Write out exactly what each line says, starting with the first line below and ending on the one with "- PE waits on".

————————

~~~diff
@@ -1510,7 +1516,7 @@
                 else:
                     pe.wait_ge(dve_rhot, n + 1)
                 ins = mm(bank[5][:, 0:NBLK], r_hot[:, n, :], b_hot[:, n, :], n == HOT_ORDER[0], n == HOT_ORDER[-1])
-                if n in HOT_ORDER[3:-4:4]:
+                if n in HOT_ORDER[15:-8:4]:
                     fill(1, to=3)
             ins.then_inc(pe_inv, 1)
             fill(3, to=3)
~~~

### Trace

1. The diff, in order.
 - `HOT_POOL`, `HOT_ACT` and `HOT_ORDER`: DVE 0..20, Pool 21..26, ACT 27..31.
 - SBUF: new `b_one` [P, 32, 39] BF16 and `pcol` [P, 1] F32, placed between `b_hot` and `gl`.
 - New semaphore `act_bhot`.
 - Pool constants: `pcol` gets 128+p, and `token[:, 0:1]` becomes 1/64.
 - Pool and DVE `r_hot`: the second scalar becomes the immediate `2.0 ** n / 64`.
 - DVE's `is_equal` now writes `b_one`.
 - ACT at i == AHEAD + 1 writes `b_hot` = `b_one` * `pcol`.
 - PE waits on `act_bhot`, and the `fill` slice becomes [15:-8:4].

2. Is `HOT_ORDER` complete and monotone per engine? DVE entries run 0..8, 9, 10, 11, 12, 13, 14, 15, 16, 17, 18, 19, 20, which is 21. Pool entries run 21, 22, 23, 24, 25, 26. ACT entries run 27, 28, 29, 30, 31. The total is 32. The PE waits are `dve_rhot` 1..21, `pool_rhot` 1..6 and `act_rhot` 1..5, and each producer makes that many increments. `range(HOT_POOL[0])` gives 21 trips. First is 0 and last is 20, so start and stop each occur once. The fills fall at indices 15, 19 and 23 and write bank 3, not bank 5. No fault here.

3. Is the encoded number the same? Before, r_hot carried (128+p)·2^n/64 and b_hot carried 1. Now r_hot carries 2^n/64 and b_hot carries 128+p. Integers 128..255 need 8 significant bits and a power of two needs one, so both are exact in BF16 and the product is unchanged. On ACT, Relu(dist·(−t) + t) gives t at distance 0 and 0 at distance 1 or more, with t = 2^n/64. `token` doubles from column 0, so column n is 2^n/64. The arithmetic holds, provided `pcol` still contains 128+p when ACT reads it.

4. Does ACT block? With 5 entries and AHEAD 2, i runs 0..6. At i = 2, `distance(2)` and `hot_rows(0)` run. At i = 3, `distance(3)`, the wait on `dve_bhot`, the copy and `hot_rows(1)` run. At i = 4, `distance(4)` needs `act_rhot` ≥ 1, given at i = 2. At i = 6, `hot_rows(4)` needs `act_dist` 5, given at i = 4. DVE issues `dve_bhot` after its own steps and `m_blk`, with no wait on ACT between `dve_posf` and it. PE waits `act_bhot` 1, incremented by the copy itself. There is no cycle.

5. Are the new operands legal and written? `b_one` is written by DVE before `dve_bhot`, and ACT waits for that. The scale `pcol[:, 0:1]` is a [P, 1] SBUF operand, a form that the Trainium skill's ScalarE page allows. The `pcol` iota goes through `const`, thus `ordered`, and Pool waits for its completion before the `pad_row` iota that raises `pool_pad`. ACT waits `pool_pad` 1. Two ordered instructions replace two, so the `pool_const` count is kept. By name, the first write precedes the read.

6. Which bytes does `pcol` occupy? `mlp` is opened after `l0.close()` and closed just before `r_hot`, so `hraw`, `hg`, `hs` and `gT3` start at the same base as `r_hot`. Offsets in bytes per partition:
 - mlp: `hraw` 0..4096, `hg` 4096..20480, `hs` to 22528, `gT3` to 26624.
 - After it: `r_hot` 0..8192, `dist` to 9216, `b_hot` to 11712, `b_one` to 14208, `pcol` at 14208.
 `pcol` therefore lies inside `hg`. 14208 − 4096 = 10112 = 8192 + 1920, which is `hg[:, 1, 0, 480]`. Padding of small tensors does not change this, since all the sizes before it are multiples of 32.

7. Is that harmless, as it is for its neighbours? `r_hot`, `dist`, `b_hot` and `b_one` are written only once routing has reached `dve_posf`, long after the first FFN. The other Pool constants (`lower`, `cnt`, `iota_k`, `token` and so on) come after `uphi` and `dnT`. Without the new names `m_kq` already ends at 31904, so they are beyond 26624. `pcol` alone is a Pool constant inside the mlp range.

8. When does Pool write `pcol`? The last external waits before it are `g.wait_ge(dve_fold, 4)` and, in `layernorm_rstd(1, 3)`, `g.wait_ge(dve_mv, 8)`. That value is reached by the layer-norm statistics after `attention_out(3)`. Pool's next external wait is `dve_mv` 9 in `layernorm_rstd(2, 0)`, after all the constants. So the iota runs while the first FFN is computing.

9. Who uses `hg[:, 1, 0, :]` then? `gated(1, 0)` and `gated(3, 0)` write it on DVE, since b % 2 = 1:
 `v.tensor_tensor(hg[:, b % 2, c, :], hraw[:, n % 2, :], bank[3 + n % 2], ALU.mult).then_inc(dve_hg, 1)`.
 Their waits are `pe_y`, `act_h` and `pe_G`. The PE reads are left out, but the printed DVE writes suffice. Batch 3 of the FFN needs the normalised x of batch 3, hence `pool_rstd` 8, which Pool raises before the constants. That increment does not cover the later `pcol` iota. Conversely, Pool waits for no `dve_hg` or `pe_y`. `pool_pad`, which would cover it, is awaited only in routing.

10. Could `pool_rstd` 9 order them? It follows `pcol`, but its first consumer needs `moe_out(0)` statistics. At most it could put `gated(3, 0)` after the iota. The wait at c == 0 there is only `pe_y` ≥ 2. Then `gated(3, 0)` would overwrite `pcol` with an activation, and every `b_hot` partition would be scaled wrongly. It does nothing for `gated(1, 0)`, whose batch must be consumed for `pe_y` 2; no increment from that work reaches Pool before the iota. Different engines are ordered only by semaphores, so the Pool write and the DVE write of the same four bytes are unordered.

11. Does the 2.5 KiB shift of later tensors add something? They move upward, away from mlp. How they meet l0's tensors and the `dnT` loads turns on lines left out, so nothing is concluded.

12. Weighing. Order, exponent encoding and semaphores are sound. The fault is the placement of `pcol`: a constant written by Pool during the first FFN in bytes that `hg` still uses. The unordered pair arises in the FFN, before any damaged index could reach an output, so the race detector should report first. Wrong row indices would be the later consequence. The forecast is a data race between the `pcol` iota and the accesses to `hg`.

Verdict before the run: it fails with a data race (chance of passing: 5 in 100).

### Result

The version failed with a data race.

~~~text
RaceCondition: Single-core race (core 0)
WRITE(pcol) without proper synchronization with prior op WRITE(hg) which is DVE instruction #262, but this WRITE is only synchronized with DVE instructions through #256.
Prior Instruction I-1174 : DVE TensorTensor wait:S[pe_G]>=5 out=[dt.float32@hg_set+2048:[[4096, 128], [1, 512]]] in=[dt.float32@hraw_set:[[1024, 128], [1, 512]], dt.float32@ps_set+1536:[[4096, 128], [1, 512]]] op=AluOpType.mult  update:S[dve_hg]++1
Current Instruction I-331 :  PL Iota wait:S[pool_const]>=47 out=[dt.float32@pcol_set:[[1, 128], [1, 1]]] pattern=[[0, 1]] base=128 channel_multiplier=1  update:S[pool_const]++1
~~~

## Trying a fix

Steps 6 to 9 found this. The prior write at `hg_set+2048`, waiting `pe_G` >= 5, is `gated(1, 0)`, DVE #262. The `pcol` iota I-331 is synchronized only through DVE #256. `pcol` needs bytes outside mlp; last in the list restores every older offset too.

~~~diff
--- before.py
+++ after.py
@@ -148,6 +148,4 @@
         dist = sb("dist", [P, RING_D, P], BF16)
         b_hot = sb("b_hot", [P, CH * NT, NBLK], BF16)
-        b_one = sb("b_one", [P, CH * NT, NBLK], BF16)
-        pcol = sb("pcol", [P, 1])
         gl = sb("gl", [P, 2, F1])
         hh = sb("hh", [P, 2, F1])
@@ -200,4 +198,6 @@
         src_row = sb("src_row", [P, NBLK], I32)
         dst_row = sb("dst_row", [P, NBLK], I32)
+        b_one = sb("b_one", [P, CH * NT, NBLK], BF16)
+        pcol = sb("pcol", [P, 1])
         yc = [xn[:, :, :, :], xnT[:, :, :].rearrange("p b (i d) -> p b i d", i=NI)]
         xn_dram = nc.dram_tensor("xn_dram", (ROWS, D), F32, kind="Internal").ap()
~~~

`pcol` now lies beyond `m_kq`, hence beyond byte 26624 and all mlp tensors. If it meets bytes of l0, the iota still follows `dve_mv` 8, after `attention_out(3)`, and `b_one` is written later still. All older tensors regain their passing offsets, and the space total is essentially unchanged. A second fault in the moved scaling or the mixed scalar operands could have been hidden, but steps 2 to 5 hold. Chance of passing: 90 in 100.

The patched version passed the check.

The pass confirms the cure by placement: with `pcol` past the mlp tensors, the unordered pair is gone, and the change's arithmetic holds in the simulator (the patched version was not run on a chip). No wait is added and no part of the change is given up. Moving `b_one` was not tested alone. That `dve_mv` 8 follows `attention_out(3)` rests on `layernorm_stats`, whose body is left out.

————————

* **SOLUTION FOR THIS PROBLEM**
~~~diff
@@ -1510,7 +1516,7 @@
                 else:
                     pe.wait_ge(dve_rhot, n + 1)
                 ins = mm(bank[5][:, 0:NBLK], r_hot[:, n, :], b_hot[:, n, :], n == HOT_ORDER[0], n == HOT_ORDER[-1])
-                if n in HOT_ORDER[3:-4:4]:
+                if n in HOT_ORDER[15:-8:4]:
                     fill(1, to=3)
             ins.then_inc(pe_inv, 1)
             fill(3, to=3)
~~~

### Trace

1. The diff, in order.
 - `HOT_POOL`, `HOT_ACT` and `HOT_ORDER`: DVE 0..20, Pool 21..26, ACT 27..31.
 - SBUF: new `b_one` [P, 32, 39] BF16 and `pcol` [P, 1] F32, placed between `b_hot` and `gl`.
 - New semaphore `act_bhot`.
 - Pool constants: `pcol` gets 128+p, and `token[:, 0:1]` becomes 1/64.
 - Pool and DVE `r_hot`: the second scalar becomes the immediate `2.0 ** n / 64`.
 - DVE's `is_equal` now writes `b_one`.
 - ACT at i == AHEAD + 1 writes `b_hot` = `b_one` * `pcol`.
 - PE waits on `act_bhot`, and the `fill` slice becomes [15:-8:4].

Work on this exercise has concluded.